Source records
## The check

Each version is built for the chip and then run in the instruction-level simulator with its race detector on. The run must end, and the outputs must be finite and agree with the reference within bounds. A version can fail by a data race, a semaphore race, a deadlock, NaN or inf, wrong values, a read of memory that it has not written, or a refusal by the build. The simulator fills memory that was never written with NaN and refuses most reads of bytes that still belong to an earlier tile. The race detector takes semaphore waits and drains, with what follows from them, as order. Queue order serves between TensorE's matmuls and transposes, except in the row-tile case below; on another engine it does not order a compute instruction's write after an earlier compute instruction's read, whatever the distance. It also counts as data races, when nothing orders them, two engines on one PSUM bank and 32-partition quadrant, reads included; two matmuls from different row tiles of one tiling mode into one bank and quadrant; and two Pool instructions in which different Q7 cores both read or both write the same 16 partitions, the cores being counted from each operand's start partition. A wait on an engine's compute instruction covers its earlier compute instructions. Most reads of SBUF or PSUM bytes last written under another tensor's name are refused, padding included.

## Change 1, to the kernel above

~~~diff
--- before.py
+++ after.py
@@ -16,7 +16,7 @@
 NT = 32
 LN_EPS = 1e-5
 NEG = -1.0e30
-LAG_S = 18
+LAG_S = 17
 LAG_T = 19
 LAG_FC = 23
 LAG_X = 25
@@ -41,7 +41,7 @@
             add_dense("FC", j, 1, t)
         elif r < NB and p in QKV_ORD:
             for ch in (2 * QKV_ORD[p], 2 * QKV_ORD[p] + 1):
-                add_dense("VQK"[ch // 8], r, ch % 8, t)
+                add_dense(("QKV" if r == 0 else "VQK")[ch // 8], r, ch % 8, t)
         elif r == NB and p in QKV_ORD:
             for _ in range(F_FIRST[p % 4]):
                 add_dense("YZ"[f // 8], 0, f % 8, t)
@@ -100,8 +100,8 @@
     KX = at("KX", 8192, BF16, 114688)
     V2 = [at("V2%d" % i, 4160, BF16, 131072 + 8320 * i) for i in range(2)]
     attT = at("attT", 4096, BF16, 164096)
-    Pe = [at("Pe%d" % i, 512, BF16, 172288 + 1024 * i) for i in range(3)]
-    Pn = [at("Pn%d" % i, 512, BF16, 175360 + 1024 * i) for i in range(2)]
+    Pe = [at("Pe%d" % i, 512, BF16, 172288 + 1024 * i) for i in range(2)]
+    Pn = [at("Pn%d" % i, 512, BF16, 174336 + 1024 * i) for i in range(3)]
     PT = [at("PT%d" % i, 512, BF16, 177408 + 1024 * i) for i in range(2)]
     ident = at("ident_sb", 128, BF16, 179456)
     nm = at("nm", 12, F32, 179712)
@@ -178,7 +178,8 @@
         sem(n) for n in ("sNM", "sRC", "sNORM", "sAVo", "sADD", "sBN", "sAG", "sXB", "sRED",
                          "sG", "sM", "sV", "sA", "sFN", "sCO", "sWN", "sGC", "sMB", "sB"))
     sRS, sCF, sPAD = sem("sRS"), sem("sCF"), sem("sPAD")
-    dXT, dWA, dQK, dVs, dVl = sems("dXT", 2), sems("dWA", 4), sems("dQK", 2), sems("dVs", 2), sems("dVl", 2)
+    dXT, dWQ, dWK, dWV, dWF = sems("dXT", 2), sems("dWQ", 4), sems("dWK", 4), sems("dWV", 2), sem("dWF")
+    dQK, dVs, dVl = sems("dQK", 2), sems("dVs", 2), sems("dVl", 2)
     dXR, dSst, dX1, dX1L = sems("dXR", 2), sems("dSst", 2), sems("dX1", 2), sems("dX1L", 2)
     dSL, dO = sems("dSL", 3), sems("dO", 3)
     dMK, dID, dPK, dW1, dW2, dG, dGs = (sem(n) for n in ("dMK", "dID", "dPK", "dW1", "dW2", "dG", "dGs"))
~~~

## TASK DESCRIPTION
Here the answer is the exact run of lines above, from the line with "dWA, dQK, dVs, dVl" down to the last, and nothing else.

## WRITTEN REPLY
-    dXT, dWA, dQK, dVs, dVl = sems("dXT", 2), sems("dWA", 4), sems("dQK", 2), sems("dVs", 2), sems("dVl", 2)
+    dXT, dWQ, dWK, dWV, dWF = sems("dXT", 2), sems("dWQ", 4), sems("dWK", 4), sems("dWV", 2), sem("dWF")
+    dQK, dVs, dVl = sems("dQK", 2), sems("dVs", 2), sems("dVl", 2)
     dXR, dSst, dX1, dX1L = sems("dXR", 2), sems("dSst", 2), sems("dX1", 2), sems("dX1L", 2)
     dSL, dO = sems("dSL", 3), sems("dO", 3)
     dMK, dID, dPK, dW1, dW2, dG, dGs = (sem(n) for n in ("dMK", "dID", "dPK", "dW1", "dW2", "dG", "dGs"))
~~~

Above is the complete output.